Category: Inflation in India


Can Budget 2011 strike a balance between supply and demand?

Its February again, time for the Union Budget! As per Article 112 of the Indian Constitution, the Union Budget of India, that is the annual budget of the country, is also known as the Annual Financial Statement. The budget is required to be approved and passed by the Parliament prior to its coming into existence on 1st of April, which happens to be the beginning of India’s financial year. Like every other year, the Union Finance Minister of India, Mr. Pranab Mukherjee will present the budget for the year 2011, on the last working day of the month of February

Although, the crucial budget document is prepared in complete privacy, yet each one of us is definitely interested to get an overview about the whole process and have an idea of the India Budget Expectations 2011. Some of you might also have started anticipating India’s Budget Results, 2011; isn’t it? Can Budget 2011 strike a balance between supply and demand? Let’s see!

There could be several reasons and thought processes that goes beyond our expectations from the Union Budget for 2011! Economic growth and development has been noticed in various sectors following the many proposals and initiatives mentioned in the Union Budget of India in the financial year of 2010-11, for the year 2010. This year the budget expectations are quite high unlike few years back, wherein the country’s economy was still reeling under the economic depression that was created by the economic meltdown, globally. Since the Indian Economy is slowly getting back to its track, it can be expected that the budget will bring something beneficial to us. It is being expected that this time, the budget would lay stress on controlling price hikes, controlling the inflation rate, cutting down on fiscal deficit etc.

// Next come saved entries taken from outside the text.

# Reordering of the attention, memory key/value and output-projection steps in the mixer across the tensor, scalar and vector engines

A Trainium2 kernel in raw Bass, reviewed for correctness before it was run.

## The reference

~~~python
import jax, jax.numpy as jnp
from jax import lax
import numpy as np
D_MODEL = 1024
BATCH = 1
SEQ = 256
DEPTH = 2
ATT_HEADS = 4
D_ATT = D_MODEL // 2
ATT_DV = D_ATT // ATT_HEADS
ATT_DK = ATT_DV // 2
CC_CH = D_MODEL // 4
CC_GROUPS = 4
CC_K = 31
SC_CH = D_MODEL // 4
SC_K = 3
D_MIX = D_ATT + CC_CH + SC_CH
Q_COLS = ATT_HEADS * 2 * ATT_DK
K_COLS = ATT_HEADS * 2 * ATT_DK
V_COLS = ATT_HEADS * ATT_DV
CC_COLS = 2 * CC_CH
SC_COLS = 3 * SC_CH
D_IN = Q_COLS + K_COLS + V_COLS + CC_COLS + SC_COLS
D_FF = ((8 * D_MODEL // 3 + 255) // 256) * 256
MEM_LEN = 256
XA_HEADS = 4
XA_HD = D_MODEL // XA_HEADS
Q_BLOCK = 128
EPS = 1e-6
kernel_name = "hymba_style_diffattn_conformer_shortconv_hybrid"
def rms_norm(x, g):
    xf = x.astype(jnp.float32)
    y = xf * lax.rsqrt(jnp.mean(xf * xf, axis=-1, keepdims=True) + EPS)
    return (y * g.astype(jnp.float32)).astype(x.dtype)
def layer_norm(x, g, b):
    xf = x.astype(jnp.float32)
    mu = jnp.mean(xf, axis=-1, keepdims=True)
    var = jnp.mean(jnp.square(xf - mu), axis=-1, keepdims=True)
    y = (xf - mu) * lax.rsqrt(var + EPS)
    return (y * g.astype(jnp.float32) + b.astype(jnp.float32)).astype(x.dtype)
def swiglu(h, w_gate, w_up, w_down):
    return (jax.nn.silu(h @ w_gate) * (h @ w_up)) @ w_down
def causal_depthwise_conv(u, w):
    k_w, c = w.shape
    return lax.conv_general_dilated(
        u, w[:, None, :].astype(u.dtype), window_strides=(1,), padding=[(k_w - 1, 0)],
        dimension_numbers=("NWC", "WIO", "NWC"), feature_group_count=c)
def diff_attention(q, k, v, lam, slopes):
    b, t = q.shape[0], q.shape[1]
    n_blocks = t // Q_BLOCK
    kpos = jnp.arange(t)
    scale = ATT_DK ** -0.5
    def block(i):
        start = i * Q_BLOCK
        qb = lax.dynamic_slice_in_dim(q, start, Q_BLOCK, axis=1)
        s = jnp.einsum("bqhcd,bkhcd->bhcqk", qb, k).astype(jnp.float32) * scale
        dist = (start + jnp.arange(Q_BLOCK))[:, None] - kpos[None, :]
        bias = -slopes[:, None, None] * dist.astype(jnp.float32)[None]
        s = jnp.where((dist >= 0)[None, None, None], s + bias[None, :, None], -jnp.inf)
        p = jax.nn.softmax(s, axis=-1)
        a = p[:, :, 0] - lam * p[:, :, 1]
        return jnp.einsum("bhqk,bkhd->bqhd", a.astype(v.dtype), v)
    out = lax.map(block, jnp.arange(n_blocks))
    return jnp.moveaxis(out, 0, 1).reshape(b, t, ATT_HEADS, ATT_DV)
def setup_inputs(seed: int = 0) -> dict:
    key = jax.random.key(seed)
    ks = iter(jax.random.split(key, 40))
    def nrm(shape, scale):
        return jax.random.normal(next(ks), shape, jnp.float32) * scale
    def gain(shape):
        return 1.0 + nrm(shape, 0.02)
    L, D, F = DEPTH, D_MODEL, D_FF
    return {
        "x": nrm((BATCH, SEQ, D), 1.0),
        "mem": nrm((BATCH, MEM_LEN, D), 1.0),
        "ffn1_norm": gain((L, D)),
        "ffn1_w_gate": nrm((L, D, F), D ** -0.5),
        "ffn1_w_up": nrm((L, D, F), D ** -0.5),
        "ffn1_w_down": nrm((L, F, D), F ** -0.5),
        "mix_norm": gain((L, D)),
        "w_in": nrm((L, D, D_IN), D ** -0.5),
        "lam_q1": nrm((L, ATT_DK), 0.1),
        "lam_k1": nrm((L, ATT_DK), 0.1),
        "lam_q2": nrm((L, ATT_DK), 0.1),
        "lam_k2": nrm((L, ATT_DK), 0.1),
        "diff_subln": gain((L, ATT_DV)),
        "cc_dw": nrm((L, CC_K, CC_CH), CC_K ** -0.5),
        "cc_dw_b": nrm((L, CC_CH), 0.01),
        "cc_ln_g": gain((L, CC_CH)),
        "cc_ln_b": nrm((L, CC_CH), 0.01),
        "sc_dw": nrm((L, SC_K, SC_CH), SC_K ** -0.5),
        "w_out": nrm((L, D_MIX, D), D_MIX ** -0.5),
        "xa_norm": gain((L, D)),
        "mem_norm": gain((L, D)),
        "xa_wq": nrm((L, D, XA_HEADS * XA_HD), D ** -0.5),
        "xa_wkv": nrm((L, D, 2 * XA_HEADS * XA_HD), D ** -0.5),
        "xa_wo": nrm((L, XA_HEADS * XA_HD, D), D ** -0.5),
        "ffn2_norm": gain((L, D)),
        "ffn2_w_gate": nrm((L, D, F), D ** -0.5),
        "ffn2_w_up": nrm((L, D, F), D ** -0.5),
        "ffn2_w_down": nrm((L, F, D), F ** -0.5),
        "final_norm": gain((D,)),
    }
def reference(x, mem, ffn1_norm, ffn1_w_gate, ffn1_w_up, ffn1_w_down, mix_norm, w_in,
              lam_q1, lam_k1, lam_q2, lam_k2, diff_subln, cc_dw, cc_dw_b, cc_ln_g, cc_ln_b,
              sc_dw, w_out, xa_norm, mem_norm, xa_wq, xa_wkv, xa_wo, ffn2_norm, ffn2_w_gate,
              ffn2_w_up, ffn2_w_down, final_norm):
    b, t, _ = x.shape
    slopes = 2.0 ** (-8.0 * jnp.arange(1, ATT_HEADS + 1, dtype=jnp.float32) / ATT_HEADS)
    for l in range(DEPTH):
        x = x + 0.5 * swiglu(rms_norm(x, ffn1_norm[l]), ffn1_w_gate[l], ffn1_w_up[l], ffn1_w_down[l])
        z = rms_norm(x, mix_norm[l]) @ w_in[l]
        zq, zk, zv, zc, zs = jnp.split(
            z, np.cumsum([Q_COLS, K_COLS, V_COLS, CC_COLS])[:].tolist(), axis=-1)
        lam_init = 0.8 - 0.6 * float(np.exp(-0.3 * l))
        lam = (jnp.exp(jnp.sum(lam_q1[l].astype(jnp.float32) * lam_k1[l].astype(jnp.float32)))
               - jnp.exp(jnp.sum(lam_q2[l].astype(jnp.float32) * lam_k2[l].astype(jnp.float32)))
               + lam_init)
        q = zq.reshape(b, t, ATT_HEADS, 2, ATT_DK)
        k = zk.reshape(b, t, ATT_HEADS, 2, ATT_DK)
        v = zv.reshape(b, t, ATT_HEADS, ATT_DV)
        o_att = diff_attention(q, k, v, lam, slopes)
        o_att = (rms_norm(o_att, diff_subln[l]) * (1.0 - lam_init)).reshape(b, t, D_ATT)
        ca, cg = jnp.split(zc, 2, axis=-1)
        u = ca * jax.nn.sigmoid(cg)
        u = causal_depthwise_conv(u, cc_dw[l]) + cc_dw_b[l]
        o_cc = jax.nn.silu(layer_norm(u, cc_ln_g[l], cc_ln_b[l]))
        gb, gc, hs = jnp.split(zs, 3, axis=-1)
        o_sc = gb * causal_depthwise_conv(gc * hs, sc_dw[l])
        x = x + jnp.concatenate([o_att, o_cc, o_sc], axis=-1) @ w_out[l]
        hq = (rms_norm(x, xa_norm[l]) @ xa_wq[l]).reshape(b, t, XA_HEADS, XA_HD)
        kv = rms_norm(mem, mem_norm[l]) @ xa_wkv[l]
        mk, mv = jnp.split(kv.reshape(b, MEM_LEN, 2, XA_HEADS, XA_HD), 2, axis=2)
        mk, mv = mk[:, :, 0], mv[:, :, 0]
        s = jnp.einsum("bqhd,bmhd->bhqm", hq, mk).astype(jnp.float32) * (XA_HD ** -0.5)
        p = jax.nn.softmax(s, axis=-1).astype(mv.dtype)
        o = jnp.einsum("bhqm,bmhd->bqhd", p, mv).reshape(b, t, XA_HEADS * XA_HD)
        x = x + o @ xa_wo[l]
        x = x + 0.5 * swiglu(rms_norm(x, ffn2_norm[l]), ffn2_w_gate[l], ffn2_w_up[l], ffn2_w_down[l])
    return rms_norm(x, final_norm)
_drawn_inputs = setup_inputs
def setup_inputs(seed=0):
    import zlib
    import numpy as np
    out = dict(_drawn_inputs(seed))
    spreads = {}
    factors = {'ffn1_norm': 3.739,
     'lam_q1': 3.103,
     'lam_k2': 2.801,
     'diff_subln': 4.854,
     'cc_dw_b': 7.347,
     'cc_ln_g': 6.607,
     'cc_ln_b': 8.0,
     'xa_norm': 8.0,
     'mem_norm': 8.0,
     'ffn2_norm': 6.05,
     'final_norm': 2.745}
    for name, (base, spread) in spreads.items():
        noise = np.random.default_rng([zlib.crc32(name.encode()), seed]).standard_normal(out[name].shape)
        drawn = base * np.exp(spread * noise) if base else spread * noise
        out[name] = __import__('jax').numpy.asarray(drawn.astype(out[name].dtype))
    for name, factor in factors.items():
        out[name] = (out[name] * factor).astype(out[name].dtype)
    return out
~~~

Straightening up of the PDS and do away with the outflows!

In order to achieve and all-round development of the country and its people, the government should ensure that everyone has access to the essential and the very fundamentals of life such as health, food, education, infrastructure, and security. This calls for the growth and development of the skills in the country. The government has taken up several measures on this front such as the formation of the National Skill Development Co-ordination Board, Skill Development Mission, and NREGA (National Rural Employment Guarantee Act); now the need however is to ensure the effective and proper realization of the plans. Social welfare must count as the first priority for the Government, always.

Inflation – An intense and a burning reality!

Inflation is everywhere! So it’s quite possible that we gate to see its mention in several policy decisions in order to initiate some corrective measures. It could be anything from the usage of sophisticated techniques of farming, to monetary policy or even the budgetary policies that are framed to control the augmented pricing pressures.

As the Government commits towards the controlling of food inflation, the Finance Minister of India might be expected to unleash some of the major measures in the Budget 2011. This might include the opening of distribution and procurement centers for food grains, promote more investment in agri infrastructure, increase the expenditure on irrigation to enhance the overall productivity of the farm sector.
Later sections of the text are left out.